Regular brushing, flossing and swilling of mouthwash make for good dental hygiene, but warding off infection by the billions of microbes in our oral cavity also depends on the immune system. In the December issue of Nature Genetics, Nalin Thakker and colleagues report that cathepsin C is an essential factor in defending against peridontal infection. The authors show that CTSC, encoding cathepsin C, is mutated in people with Papillon-Lefevre syndrome (PLS), a hereditary disorder characterized by severe and early-onset periodontitis, which causes premature tooth loss. Cytotoxic T lymphocytes and natural killer cells require cathepsin C to produce granzymes A and B, the secreted proteases that destroy infected cells as well as the cellular mediators of the inflammatory response. In PLS, loss of cathepsin C function probably renders the oral epithelium susceptible to invading bacteria and the damaging effects of inflammation. Cathepsin C may also be involved in processing specific types of keratin that maintain the structural organization of the oral epithelium that forms a mechanical barrier to bacteria. CTSC mutations that cause partial loss of cathepsin C activity might be associated with common late-onset forms of periodontitis, and future studies of cathepsin could reveal ways of preventing and treating gum disease.

Bone marrow donation of asthma

In addition to histocompatability matching, the allergenic status of bone marrow donors should be a matter for consideration, according to data presented last month at the 65th annual American College of Chest Physicians meeting. In a study of whether IgE-mediated hypersensitivity can be transferred by B lymphocytes during bone marrow transplantation, Anthony Gal's team at Emory University School of Medicine (Atlanta, Georigia) found a high prevalence (73%) of allergen sensitivity transfer from a positive donor to a negative recipient.
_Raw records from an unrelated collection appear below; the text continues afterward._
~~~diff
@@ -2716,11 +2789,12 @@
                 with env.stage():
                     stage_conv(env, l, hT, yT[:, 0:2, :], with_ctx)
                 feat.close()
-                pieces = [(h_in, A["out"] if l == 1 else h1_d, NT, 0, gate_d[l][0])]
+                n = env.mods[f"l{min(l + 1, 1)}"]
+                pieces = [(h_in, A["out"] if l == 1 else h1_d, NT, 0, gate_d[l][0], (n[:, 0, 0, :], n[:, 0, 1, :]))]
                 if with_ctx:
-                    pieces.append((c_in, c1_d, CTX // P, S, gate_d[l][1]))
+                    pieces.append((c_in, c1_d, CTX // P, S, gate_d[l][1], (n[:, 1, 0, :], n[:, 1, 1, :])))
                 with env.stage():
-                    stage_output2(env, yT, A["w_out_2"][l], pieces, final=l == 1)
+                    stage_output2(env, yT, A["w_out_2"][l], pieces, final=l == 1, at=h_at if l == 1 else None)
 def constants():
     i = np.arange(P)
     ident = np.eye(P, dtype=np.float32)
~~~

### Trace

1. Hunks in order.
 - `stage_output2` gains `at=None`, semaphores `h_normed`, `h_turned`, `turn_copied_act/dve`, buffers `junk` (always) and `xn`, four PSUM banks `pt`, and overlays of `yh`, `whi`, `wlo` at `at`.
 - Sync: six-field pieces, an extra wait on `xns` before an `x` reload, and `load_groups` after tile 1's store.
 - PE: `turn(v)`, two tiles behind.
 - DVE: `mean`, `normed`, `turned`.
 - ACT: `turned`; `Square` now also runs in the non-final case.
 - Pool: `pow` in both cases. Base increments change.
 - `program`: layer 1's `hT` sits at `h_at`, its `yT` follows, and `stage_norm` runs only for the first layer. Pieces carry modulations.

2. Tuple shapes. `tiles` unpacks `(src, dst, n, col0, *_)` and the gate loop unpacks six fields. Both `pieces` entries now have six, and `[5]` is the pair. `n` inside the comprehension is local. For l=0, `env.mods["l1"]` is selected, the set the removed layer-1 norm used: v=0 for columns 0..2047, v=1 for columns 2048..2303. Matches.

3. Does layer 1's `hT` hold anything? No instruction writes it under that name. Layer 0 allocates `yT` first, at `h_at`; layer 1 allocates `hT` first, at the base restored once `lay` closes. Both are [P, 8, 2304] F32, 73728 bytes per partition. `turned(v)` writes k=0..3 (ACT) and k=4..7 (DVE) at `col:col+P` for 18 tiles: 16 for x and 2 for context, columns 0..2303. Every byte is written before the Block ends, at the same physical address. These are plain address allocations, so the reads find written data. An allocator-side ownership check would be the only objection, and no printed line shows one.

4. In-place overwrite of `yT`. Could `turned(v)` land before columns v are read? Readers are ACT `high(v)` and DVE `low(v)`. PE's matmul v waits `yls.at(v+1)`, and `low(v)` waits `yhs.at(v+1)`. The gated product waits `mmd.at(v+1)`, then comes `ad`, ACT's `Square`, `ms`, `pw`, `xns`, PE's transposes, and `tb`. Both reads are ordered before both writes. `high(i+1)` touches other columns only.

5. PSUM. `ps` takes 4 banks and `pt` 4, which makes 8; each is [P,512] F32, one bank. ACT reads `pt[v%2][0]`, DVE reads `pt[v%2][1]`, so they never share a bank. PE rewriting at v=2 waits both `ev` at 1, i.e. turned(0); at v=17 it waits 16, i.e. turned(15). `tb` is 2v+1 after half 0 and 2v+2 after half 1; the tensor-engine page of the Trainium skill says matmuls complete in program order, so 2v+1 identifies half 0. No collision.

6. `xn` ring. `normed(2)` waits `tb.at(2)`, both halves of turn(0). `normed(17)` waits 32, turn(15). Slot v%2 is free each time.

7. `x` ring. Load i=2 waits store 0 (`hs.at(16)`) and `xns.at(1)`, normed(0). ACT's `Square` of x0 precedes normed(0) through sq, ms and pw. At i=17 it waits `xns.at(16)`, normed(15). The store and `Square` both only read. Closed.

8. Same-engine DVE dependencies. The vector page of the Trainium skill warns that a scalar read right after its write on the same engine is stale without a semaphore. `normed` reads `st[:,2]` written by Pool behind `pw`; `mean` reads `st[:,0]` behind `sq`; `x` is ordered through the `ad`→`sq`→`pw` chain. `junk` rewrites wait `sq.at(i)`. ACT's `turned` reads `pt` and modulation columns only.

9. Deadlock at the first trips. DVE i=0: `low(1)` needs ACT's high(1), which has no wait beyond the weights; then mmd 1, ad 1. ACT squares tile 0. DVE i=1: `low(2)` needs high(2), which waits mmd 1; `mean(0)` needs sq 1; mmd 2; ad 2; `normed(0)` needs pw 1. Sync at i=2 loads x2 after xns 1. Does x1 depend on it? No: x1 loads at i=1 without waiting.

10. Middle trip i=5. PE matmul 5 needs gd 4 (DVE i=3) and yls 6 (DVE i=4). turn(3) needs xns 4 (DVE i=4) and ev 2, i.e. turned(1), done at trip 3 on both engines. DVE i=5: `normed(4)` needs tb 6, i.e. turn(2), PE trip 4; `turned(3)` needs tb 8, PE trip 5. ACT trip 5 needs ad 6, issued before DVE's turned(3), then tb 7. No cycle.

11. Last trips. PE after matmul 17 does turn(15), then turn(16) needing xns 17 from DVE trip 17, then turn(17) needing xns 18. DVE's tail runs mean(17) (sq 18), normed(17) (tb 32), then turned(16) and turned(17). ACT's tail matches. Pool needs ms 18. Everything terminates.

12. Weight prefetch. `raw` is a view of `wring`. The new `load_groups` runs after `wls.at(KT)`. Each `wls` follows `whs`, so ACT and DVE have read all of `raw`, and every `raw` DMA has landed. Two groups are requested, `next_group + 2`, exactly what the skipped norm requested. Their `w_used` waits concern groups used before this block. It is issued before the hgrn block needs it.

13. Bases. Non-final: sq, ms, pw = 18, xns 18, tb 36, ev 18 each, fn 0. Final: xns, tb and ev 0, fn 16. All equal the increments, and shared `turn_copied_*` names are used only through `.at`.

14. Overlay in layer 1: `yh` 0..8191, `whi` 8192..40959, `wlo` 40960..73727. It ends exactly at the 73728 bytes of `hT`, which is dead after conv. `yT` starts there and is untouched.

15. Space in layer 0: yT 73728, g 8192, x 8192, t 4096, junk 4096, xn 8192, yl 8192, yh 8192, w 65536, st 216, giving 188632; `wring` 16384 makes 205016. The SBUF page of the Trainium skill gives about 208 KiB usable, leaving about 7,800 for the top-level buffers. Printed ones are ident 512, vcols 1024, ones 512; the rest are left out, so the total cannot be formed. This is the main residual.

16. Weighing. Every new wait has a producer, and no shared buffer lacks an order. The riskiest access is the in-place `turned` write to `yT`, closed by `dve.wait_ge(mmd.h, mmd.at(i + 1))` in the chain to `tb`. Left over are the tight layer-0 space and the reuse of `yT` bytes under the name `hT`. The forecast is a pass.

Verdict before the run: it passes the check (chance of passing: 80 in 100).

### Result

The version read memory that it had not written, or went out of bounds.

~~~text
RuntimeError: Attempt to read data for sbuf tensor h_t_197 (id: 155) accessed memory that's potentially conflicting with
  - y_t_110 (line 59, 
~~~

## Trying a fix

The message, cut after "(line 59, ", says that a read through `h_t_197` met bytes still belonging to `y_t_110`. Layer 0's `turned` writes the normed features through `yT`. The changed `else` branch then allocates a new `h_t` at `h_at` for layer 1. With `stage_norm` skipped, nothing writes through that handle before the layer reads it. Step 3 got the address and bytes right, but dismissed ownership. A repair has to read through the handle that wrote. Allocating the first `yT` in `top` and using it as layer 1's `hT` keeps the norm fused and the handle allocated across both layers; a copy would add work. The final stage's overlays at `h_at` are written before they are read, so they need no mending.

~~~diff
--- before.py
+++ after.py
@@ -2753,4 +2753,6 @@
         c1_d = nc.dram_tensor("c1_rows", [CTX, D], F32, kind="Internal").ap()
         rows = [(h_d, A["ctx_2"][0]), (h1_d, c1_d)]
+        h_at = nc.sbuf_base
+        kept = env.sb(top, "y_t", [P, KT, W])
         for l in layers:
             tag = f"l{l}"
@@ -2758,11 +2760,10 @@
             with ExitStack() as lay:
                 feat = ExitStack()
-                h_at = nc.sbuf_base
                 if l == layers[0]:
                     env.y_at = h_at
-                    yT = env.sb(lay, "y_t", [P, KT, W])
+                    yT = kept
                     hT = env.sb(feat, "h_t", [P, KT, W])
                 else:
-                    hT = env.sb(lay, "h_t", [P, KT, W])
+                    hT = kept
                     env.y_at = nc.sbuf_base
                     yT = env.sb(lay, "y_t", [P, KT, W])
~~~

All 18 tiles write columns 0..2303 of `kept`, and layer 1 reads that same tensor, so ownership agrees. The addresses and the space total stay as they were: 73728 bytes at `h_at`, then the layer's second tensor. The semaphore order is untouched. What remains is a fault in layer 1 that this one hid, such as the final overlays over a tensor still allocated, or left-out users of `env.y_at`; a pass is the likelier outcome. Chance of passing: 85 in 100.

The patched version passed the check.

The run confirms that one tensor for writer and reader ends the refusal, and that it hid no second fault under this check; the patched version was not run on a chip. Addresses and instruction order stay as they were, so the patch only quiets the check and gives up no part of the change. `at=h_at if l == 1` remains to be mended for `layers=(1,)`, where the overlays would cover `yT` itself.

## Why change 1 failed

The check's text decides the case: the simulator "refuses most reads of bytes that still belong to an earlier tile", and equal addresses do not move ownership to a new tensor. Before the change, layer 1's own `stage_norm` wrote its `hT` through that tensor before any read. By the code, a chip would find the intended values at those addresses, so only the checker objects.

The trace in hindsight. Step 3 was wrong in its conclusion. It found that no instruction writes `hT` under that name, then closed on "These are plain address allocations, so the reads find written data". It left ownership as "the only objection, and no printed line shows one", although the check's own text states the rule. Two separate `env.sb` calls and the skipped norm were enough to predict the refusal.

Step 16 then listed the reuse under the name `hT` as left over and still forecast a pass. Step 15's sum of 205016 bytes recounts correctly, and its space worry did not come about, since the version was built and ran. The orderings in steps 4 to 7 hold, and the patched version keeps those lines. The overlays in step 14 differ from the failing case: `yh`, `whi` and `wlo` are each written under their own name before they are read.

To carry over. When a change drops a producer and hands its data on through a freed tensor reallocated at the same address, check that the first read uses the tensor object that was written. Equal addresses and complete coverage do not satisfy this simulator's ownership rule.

This is compared with an only 2.3% chance of an allergy developing when both donor and recipient test negative for allergic reactions. In two cases of sensitivity transfer, bone marrow recipients who did not have a history of asthma subsequently developed the allergic condition, which was controlled with anti-asthma medication, one year after transplantation from an asthmatic sibling. These findings add to a growing body of evidence showing that diseases can be transmitted after organ transplantation. Cases of viral infections, certain malignancies and dermatitis being transferred during organ transplantation have been documented since the mid-1980s.